- What you have to do: Check every line of the entries for the string "Twelve" and return the ones that contain it.

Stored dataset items

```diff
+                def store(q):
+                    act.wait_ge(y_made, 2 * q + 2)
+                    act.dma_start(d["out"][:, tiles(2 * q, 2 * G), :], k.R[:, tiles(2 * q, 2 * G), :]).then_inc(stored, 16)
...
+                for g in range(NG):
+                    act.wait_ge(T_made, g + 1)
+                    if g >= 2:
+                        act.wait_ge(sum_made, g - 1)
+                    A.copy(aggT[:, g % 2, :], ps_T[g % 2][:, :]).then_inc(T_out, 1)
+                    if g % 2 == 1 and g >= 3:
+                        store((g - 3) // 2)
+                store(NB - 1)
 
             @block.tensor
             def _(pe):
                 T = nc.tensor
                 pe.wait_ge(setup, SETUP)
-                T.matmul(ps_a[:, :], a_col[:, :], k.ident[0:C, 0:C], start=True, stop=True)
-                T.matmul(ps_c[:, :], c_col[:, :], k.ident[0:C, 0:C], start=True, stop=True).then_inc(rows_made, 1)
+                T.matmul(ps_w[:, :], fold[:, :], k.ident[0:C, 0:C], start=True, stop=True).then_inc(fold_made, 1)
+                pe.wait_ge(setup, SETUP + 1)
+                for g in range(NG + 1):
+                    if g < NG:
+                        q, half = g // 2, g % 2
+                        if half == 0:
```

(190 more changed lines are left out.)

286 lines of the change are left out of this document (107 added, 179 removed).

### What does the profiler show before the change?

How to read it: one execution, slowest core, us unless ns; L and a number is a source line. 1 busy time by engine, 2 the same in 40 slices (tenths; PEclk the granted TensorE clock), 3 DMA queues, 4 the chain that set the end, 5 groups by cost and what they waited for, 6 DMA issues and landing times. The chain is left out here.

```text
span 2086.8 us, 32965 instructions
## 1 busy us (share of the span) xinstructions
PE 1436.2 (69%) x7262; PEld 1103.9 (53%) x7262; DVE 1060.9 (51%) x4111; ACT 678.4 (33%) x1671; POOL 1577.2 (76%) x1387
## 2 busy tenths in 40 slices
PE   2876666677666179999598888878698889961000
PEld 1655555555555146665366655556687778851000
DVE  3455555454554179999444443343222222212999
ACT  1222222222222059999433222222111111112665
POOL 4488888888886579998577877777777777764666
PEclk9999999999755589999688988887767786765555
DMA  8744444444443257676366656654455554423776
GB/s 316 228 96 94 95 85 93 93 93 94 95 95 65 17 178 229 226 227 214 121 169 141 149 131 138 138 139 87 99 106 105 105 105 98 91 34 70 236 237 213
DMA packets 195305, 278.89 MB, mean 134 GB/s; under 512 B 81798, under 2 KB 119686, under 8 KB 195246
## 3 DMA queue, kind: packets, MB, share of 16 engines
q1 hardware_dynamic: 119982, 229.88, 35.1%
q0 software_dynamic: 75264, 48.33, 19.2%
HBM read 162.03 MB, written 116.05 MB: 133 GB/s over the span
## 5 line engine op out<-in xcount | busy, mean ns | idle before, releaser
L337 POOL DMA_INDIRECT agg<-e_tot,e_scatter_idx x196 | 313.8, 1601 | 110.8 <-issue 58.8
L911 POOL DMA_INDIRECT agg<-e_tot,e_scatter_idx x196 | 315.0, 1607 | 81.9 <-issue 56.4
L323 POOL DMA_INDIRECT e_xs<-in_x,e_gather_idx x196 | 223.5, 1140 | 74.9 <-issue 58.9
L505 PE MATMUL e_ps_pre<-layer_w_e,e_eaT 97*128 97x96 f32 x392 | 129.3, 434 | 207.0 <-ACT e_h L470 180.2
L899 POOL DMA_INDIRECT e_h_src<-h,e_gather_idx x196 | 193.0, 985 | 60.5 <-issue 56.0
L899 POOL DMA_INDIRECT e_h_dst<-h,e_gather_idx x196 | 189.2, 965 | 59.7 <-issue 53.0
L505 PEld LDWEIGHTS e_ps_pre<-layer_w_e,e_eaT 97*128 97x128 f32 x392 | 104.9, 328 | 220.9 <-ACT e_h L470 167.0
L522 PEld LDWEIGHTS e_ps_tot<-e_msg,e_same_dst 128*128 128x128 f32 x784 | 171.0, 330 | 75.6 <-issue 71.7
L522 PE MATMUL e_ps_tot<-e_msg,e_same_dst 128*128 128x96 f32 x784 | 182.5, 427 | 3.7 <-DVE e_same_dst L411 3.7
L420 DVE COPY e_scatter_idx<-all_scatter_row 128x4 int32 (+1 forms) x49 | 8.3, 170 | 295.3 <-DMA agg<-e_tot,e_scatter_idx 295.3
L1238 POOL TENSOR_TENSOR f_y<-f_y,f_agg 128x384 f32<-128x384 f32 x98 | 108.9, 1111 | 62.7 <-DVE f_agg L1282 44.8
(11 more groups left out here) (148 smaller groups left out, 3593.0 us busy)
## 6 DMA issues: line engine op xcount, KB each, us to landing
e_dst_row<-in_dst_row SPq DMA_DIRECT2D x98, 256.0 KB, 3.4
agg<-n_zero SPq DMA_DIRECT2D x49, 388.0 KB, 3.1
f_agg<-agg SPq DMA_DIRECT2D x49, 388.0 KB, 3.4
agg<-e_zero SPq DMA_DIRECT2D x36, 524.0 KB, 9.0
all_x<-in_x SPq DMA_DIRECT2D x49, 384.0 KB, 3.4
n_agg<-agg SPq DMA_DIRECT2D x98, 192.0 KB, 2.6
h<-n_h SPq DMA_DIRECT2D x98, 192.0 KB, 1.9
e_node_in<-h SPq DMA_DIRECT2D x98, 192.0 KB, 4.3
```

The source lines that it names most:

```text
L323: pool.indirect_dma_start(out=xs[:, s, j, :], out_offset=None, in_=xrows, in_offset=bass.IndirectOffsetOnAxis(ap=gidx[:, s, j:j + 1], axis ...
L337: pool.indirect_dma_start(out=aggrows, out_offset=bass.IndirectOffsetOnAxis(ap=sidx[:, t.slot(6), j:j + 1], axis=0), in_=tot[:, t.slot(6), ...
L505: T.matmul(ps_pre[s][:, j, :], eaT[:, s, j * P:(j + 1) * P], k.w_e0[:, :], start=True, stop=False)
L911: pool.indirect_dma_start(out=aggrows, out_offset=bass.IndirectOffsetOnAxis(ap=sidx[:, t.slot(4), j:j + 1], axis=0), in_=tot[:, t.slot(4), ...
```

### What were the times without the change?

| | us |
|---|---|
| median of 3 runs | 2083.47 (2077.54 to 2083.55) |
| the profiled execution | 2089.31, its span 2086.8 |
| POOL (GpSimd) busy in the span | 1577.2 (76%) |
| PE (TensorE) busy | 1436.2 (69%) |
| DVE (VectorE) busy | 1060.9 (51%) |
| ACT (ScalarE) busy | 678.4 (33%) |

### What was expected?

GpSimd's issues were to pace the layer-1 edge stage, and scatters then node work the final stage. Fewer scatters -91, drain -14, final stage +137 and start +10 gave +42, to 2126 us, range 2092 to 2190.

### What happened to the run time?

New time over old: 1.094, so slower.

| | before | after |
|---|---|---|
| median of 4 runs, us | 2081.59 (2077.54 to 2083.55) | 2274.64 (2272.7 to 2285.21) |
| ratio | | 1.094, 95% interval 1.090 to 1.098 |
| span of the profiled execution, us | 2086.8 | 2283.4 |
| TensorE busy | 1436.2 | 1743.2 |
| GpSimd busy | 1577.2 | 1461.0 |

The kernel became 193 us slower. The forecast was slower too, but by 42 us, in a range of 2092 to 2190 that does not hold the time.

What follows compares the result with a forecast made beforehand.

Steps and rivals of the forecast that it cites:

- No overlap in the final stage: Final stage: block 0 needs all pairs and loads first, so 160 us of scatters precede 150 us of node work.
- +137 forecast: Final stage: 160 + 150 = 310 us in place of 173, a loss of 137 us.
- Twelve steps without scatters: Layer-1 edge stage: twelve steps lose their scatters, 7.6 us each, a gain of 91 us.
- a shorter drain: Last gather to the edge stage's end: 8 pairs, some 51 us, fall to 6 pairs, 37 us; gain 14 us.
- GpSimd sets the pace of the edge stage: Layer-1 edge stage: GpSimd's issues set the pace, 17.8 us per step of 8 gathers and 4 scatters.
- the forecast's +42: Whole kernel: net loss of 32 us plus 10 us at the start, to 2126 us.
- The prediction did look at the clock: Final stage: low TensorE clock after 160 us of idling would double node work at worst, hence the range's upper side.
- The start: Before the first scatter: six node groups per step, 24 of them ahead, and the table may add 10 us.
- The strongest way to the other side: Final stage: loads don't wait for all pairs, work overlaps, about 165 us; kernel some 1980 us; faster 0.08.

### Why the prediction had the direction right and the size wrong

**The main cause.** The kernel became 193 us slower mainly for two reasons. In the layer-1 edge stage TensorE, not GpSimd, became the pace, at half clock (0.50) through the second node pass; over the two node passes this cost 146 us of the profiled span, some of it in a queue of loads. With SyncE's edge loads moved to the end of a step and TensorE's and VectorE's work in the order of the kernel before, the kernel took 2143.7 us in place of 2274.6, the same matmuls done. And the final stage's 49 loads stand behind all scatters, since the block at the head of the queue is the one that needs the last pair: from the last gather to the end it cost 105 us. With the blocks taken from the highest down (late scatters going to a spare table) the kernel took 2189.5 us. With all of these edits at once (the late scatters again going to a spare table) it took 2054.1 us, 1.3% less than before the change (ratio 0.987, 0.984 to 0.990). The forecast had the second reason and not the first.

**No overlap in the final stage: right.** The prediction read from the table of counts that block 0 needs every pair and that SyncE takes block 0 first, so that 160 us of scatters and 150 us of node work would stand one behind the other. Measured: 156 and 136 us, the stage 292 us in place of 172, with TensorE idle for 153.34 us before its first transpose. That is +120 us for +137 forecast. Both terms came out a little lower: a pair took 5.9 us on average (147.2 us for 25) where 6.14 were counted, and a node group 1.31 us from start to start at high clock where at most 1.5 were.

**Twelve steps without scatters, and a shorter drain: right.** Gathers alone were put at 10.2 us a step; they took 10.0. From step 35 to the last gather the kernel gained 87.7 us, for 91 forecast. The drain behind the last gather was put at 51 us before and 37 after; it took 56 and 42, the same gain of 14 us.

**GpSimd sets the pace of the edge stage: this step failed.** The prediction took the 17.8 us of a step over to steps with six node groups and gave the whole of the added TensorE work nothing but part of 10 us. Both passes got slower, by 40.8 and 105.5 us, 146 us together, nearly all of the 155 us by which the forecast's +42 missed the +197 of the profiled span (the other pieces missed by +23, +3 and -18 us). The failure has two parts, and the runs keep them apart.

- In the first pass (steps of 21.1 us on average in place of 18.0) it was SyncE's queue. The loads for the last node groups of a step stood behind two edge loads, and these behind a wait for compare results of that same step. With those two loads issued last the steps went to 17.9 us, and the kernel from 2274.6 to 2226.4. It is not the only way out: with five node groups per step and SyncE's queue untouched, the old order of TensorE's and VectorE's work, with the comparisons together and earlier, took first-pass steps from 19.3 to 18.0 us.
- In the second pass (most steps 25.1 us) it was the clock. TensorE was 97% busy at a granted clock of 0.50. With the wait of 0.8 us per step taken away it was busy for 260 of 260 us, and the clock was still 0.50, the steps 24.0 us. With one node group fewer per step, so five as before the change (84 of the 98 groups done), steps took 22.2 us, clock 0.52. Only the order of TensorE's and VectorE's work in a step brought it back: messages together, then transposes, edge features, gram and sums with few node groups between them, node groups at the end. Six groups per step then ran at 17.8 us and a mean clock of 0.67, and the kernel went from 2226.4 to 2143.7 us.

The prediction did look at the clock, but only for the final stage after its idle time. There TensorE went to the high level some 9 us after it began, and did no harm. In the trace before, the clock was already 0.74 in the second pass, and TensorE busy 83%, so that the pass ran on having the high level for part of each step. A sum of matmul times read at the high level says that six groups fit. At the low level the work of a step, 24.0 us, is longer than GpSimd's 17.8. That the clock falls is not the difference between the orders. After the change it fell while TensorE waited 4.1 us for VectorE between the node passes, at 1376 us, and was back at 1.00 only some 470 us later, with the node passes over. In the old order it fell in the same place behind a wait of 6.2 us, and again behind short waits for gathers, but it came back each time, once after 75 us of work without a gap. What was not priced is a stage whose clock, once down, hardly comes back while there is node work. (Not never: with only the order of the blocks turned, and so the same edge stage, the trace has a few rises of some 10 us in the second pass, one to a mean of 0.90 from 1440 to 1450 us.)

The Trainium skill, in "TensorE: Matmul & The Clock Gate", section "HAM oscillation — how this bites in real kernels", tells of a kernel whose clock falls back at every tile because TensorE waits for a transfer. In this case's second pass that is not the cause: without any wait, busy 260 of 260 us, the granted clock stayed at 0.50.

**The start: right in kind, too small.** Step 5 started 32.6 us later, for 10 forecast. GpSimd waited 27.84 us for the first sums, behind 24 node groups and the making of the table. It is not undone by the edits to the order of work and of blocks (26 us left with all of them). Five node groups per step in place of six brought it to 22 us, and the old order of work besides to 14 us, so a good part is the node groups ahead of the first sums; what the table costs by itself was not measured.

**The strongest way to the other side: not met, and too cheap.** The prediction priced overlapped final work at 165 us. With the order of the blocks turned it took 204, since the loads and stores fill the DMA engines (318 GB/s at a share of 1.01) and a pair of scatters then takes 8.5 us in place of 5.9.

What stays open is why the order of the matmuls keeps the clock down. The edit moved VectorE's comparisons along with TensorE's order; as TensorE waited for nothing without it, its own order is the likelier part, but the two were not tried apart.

- Solved problem:
- Twelve steps without scatters: Layer-1 edge stage: twelve steps lose their scatters, 7.6 us each, a gain of 91 us.
**Twelve steps without scatters, and a shorter drain: right.** Gathers alone were put at 10.2 us a step; they took 10.0. From step 35 to the last gather the kernel gained 87.7 us, for 91 forecast. The drain behind the last gather was put at 51 us before and 37 after; it took 56 and 42, the same gain of 14 us.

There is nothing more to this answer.